3. Sistem peradilannya bersifat inkuisitorial
Ad.1 Adanya sistem kodifikasi
Alasan mengapa sistem Civil Law menganut paham kodifikasi adalah antara lain karena demi kepentingan politik Imperium Romawi, di samping kepentingan-kepentingan lainnya di luar itu. Kodifikasi diperlukan untuk menciptakan keseragaman hukum dalam dan di tengah-tengah keberagaman hukum.[3] Agar kebiasaan-kebiasaan yang telah ditetapkan sebagai peraturan raja supaya ditetapkan menjadi hukum yang berlaku secara umum, perlu dipikirkan kesatuan hukum yang berkepastian. Pemikiran itu, solusinya adalah diperlukannya suatu kodifikasi hukum.[4]
Ad. 2 Hakim Tidak Terikat pada Preseden
Nurul mengutip pendapat Paul Scholten yang mengatakan bahwa maksud pengorganisasian organ-organ negara Belanda tentang adanya pemisahaan antar kekuasaan membuat undang-undang, kekuasaan peradilan dan sistem kasasi serta kekuasaan eksekutif, dan tidak dimungkinkannya kekuasaan yang satu mencampuri urusan kekuasaan lainnya, dengan cara tersebut maka terbentuklah yurisprudensi.[5]
Ad. 3 Peradilan Menganut Sistem Inkuisitorial
Dalam sistem ini hakim mempunyai peranan yang besar dalam mengarahkan dan memutus suatu perkara. Hakim bersifat aktif dalam menemukan fakta hukum dan cermat dalam menilai bukti.[6]
Hakim di dalam sistem Civil Law berusaha untuk mendapatkan gambaran lengkap dari peristiwa yang dihadapainya sejak awal. Sistem ini mengandalkan profesionalisme dan kejujuran hakim.[7]
Karakteristik dari Sistem Common Law
Ciri atau karakteristik dari sistem Common Law adalah:[8]

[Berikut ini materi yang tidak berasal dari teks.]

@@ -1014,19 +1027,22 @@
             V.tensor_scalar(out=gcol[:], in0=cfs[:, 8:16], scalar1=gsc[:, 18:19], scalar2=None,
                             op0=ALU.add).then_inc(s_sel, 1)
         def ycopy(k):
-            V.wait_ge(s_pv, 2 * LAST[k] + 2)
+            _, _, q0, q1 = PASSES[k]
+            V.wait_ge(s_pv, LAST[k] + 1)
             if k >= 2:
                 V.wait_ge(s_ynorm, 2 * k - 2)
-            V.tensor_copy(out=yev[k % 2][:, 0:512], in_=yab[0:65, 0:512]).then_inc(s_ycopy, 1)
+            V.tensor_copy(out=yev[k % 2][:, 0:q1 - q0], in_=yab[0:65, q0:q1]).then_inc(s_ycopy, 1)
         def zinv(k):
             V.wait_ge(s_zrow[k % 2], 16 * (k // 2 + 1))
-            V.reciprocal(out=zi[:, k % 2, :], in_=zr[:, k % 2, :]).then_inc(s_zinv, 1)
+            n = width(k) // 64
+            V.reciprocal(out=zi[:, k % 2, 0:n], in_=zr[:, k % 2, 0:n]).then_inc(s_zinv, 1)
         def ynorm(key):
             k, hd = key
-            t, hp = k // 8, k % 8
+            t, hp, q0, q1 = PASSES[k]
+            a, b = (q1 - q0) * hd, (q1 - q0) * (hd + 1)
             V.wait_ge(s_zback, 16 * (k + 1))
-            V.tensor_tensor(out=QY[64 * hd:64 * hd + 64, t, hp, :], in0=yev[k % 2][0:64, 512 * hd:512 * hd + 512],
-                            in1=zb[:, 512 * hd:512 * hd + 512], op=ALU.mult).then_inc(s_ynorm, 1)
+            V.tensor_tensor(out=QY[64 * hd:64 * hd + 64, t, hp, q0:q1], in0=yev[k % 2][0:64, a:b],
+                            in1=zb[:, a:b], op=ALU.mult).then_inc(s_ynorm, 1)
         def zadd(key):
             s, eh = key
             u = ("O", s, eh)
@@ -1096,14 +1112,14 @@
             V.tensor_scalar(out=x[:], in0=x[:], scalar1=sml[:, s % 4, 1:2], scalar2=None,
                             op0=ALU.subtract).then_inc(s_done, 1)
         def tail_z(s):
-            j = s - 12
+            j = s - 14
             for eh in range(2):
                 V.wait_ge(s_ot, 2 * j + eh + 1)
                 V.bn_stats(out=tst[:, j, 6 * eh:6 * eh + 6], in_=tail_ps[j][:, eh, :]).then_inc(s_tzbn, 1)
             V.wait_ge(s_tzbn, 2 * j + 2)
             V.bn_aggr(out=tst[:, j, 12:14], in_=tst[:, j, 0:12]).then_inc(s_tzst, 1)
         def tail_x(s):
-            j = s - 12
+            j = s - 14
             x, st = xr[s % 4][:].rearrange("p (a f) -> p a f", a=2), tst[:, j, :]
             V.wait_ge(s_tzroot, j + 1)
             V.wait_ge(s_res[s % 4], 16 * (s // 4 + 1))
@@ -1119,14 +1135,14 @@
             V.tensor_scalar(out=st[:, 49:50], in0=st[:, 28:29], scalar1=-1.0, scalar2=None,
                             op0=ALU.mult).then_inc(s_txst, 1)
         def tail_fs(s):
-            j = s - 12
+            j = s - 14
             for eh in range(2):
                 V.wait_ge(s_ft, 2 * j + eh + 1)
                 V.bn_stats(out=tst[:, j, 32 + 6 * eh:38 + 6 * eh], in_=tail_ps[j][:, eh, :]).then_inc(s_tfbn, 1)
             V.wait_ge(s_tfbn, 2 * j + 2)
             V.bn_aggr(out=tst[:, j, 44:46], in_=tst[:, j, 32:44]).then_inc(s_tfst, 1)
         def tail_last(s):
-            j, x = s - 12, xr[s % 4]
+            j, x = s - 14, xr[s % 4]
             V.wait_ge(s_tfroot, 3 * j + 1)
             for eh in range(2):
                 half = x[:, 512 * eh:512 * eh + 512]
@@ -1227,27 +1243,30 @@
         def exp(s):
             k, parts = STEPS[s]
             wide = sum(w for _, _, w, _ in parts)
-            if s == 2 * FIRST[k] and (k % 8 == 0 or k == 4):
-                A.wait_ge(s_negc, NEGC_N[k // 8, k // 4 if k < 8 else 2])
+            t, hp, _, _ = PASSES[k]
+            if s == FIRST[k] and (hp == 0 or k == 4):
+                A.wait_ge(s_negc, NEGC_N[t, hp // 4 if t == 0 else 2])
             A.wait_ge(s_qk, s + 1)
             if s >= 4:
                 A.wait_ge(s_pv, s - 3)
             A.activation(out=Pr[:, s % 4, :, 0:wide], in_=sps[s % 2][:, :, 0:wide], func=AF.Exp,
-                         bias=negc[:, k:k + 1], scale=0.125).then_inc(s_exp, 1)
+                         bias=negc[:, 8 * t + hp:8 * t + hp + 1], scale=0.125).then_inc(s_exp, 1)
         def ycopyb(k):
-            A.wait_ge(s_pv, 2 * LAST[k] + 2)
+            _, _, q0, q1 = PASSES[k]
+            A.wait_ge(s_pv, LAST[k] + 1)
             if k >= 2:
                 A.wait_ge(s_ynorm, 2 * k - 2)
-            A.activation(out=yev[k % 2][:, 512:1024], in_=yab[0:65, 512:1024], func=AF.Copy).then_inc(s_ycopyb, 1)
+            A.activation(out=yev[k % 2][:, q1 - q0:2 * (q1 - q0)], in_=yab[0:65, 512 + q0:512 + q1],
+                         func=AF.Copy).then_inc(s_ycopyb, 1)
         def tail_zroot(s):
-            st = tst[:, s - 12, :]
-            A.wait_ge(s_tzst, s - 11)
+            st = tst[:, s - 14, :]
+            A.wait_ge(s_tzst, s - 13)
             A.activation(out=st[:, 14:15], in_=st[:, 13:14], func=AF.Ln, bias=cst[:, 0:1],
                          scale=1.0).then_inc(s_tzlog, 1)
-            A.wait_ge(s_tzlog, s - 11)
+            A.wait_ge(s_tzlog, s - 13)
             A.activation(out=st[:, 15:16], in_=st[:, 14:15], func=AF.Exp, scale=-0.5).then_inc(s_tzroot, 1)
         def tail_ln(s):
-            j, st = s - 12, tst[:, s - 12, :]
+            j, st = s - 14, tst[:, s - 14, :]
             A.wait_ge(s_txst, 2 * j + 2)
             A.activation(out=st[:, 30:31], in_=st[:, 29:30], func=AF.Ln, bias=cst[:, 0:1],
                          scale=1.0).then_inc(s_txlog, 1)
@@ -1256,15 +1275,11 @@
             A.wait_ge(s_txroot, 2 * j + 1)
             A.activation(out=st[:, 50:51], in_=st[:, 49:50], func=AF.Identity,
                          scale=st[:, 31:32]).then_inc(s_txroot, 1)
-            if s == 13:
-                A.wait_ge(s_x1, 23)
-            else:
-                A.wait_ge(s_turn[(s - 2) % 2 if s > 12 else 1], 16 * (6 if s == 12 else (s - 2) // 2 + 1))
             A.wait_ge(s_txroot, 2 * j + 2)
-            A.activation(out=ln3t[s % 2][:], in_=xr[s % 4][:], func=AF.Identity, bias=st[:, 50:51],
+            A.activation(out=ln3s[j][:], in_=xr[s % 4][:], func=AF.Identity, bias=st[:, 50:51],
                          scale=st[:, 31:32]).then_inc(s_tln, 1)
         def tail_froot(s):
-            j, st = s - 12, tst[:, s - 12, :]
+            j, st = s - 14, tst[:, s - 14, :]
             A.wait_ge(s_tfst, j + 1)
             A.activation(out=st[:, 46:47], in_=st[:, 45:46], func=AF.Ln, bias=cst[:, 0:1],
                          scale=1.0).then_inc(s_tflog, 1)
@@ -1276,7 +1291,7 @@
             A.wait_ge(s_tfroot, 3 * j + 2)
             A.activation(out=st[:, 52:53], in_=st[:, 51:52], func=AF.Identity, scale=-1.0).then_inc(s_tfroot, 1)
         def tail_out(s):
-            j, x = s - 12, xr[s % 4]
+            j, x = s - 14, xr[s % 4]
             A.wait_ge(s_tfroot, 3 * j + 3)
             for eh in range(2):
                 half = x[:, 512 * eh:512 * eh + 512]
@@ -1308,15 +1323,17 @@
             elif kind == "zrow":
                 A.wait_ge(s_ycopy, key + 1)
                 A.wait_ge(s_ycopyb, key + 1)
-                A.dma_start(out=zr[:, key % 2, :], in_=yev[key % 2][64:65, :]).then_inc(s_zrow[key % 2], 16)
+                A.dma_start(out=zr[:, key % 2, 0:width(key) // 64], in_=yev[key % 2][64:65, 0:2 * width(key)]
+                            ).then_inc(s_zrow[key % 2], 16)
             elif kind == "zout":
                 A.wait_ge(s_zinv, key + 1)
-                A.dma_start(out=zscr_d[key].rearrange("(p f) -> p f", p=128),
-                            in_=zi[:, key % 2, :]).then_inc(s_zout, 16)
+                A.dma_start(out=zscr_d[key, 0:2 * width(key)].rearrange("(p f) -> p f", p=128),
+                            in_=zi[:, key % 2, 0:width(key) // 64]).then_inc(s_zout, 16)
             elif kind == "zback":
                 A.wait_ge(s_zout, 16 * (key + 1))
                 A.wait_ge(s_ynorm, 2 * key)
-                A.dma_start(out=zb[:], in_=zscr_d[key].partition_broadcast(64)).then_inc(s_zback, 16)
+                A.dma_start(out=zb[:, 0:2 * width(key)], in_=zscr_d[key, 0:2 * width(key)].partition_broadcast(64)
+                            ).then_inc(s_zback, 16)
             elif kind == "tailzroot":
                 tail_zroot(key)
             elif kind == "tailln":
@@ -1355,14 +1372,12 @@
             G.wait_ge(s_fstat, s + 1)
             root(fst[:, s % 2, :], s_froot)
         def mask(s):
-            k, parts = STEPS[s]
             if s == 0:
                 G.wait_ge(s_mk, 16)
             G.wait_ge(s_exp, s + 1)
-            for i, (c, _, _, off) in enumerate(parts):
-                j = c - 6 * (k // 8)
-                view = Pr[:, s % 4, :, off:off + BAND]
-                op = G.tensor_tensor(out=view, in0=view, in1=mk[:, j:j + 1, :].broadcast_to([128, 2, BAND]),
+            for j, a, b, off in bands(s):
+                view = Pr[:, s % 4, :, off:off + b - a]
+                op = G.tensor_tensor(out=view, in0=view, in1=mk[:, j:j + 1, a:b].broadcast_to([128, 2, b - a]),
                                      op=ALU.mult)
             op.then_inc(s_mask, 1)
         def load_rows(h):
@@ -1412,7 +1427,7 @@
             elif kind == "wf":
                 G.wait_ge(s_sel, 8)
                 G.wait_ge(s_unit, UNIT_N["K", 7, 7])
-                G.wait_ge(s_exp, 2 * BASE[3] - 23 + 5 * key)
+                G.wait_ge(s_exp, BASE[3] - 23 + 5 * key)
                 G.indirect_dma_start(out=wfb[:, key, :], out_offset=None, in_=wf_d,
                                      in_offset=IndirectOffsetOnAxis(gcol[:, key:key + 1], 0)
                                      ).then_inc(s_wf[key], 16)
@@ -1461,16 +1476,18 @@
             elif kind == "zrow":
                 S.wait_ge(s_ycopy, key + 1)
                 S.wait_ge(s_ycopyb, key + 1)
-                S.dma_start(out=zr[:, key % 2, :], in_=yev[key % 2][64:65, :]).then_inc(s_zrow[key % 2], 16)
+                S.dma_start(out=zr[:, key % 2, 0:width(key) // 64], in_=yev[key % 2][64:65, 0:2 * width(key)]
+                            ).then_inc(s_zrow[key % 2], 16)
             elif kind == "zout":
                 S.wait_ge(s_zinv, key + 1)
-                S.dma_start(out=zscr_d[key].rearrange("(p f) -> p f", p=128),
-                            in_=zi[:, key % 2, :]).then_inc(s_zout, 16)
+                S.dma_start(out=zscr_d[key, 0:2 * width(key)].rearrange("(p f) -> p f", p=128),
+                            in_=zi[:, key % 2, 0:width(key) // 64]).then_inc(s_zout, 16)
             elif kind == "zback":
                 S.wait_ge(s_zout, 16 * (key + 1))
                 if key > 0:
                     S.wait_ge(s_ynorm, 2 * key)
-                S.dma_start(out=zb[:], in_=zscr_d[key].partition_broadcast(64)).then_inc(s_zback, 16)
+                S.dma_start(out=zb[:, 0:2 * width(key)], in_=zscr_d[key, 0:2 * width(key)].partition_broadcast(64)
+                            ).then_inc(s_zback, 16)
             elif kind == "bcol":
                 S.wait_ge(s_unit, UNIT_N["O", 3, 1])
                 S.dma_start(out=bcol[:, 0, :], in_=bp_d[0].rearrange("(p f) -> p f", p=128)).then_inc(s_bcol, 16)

1. Yurisprudensi sebagai sumber hukum utama
2. Dianutnya Doktrin Stare Decicis/Sistem Preseden
3. Adversary System dalam proses peradilan
Ad. 1 Yurisprudensi sebagai sumber hukum utama
Ada 2 (dua) alasan mengapa yurisprudensi dianut dalam sistem Common Law, yaitu:[9]
a. Alasan psikologis
Alasannya adalah karena setiap orang yang ditugasi untuk menyelesaikan perkara, ia cenderung sedapat-dapatnya mencari alasan pembenar atas putusannya dengan merujuk kepada putusan yang telah ada sebelumnya dari pada memikul tanggungjawab atas putusan yang dibuatnya sendiri.
b. Alasan praktis
Diharapkan adanya putusan yang seragam karena sering diungkapkan bahwa hukum harus mempunyai kepastian daripada menonjolkan keadilan pada setiap kasus konkrit.
Selain itu menurut sistem Common Law, menempatkan undang-undang sebagai acuan utama merupakan suatu perbuatan yang berbahaya karena aturan undang-undang itu merupakan hasil karya kaum teoretisi yang bukan tidak mungkin berbeda dengan kenyataan dan tidak sinkron dengan kebutuhan. Lagi pula dengan berjalannya waktu, undang-undang itu sudah tidak sesuai lagi dengan keadaan yang ada, sehingga memerlukan intrepretasi pengadilan.[10]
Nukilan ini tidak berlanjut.